_WHAT IS BEING ASKED:_ Each line that includes the word "PAIRS" should be copied from the records.

_ _ _ _ _ _ _

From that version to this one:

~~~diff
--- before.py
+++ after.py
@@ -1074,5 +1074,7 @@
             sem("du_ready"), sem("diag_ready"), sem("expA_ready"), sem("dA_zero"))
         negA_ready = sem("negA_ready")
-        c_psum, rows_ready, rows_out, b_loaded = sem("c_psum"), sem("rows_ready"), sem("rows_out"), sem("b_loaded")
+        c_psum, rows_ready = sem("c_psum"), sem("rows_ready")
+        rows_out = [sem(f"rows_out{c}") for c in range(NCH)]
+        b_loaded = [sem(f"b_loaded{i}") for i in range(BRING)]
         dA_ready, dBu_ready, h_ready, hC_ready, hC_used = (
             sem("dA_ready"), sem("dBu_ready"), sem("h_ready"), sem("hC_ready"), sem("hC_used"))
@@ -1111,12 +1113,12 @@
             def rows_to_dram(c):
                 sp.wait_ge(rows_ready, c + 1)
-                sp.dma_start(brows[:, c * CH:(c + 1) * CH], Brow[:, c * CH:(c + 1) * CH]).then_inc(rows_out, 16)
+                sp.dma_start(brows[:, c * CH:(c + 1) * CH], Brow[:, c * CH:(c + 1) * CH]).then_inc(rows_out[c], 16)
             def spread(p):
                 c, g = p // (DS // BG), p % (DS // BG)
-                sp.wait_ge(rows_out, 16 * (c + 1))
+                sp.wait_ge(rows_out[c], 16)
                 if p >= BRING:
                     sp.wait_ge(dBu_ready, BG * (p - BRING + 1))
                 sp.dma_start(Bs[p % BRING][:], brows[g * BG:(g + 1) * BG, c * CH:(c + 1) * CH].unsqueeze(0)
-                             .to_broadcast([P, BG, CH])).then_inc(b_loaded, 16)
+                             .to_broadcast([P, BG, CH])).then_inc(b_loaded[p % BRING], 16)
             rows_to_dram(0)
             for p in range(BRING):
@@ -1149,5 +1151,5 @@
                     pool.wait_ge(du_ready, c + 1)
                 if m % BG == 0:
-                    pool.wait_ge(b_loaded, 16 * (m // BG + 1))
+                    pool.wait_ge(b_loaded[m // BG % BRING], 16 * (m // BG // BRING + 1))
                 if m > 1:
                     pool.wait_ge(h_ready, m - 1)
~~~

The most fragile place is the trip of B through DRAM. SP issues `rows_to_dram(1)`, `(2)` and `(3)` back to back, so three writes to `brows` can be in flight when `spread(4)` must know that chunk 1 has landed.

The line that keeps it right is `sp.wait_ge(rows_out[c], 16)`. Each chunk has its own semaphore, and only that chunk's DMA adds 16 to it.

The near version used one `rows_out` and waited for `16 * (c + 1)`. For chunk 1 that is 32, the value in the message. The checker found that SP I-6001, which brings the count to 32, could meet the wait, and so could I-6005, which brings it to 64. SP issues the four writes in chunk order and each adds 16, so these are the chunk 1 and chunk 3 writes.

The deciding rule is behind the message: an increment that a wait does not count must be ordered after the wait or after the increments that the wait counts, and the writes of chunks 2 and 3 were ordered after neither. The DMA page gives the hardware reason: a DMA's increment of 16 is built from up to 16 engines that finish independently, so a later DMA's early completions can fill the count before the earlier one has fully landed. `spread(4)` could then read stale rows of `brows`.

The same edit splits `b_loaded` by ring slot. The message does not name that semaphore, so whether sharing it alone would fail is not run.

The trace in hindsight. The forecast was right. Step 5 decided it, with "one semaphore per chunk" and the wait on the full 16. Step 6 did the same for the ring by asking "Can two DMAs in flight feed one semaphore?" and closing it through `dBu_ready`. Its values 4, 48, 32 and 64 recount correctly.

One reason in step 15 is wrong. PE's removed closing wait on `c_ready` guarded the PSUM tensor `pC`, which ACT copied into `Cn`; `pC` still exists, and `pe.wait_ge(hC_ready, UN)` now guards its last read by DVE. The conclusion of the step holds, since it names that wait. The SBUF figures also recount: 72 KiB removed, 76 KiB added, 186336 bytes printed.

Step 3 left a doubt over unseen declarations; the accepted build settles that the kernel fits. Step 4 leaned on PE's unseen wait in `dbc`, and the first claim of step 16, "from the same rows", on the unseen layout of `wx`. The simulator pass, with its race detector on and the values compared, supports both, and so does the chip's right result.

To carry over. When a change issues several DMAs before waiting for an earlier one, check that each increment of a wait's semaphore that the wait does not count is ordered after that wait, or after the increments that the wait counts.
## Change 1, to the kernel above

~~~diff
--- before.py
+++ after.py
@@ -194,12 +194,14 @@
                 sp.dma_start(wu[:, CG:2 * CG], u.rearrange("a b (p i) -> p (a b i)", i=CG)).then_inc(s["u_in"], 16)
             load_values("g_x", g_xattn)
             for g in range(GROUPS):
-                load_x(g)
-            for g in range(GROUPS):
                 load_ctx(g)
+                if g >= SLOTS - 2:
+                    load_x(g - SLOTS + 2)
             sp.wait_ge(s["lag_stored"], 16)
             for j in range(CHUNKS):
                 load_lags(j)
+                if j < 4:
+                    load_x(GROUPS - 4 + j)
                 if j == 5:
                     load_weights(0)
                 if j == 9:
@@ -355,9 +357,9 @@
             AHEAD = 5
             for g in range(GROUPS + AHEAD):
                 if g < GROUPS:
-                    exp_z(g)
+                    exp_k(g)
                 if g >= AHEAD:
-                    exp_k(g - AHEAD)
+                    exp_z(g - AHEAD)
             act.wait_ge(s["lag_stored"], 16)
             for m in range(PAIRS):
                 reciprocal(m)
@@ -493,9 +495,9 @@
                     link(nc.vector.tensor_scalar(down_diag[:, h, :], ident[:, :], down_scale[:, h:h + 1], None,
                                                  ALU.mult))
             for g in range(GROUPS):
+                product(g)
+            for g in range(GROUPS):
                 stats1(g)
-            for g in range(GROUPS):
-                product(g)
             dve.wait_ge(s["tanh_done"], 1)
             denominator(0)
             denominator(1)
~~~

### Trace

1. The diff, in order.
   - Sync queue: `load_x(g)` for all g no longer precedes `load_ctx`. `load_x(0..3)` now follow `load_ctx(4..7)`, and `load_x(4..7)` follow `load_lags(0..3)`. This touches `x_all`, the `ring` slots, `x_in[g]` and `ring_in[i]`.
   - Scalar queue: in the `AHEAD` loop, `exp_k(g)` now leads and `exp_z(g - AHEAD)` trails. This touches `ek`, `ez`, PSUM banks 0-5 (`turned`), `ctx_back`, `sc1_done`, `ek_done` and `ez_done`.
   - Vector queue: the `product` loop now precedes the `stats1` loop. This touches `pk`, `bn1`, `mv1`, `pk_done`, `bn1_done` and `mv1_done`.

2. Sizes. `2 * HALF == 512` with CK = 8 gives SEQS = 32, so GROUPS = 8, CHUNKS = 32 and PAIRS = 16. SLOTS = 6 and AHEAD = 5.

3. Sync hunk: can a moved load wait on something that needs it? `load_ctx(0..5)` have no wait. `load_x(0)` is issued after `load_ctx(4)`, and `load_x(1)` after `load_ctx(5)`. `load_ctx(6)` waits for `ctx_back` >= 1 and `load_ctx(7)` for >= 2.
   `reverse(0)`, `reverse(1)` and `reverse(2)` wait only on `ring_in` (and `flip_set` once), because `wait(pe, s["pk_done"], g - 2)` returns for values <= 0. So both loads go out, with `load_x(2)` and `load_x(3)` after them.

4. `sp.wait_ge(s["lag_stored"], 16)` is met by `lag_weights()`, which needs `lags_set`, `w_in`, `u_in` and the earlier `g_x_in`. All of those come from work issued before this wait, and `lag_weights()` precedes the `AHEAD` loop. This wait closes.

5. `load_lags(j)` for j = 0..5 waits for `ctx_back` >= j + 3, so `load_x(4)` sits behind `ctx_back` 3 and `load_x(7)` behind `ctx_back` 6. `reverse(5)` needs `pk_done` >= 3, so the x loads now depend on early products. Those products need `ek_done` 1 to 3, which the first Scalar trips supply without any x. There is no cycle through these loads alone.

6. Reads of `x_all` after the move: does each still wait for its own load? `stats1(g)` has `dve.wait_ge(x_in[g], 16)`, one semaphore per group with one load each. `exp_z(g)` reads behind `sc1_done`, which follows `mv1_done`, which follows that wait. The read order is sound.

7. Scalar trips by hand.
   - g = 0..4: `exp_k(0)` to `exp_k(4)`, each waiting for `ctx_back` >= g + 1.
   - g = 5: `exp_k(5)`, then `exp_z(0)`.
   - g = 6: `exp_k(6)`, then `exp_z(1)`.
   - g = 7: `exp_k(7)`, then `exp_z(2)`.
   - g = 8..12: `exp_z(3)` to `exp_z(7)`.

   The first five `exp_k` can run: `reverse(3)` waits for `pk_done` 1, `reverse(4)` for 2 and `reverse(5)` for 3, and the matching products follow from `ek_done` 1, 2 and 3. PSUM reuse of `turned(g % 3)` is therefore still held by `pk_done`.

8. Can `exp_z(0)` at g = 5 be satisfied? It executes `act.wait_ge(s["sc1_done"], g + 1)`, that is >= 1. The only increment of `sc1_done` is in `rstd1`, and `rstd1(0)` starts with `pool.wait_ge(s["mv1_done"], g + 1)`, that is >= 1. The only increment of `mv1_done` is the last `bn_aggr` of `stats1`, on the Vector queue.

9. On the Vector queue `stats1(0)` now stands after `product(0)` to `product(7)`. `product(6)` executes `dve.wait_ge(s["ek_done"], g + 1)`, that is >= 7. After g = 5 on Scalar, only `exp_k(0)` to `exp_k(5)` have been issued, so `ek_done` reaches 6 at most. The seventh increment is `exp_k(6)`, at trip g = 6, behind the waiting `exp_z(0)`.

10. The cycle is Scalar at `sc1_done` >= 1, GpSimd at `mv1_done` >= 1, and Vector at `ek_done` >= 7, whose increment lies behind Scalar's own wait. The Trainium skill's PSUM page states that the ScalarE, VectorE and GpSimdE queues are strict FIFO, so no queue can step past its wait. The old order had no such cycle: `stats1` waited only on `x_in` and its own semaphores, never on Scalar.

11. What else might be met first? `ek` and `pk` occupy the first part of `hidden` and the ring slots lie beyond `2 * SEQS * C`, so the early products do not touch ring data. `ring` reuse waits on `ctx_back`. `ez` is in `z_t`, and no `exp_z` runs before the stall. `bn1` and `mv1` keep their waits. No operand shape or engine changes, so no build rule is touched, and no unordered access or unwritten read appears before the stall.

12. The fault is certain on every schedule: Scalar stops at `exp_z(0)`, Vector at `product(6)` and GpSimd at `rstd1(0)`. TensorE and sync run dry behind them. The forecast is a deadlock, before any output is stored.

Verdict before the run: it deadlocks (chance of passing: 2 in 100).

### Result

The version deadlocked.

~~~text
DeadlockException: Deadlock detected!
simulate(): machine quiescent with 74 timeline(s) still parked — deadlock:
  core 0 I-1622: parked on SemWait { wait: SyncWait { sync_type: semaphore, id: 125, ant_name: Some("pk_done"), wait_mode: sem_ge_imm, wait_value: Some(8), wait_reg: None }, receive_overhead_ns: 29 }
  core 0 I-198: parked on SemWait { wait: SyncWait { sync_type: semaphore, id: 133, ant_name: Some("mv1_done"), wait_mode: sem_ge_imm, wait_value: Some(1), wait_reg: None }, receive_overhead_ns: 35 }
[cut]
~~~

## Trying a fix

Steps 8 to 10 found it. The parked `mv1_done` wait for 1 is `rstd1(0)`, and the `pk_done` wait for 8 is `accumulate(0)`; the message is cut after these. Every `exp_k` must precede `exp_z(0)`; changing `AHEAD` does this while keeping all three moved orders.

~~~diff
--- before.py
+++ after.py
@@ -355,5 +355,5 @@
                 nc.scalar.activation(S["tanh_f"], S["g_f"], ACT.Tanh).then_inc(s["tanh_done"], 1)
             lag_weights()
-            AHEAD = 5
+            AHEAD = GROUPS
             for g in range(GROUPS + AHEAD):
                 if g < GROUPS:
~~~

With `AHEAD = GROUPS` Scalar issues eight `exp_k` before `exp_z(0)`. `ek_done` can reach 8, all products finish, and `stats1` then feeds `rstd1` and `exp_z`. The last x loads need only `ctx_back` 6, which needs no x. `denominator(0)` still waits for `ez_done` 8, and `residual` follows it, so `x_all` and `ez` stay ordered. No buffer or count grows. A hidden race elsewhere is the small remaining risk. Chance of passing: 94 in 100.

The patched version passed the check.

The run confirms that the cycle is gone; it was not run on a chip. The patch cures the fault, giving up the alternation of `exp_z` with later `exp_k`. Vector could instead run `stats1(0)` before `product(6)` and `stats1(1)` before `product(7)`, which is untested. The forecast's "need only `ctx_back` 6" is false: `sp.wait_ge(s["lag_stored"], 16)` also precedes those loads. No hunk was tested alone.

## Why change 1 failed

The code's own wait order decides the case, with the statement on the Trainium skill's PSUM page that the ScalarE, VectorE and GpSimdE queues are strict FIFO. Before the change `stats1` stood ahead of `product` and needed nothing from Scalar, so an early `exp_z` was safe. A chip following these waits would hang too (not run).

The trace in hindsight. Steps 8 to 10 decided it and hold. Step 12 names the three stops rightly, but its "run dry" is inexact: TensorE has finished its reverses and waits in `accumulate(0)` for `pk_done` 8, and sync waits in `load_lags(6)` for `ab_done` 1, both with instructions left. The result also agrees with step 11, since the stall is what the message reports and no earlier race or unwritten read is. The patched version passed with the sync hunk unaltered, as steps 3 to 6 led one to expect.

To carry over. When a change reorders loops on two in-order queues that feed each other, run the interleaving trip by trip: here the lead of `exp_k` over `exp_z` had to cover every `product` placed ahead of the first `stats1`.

_ _ _ _ _ _ _

_EXPECTED ANSWER:_
             for m in range(PAIRS):
2. Sizes. `2 * HALF == 512` with CK = 8 gives SEQS = 32, so GROUPS = 8, CHUNKS = 32 and PAIRS = 16. SLOTS = 6 and AHEAD = 5.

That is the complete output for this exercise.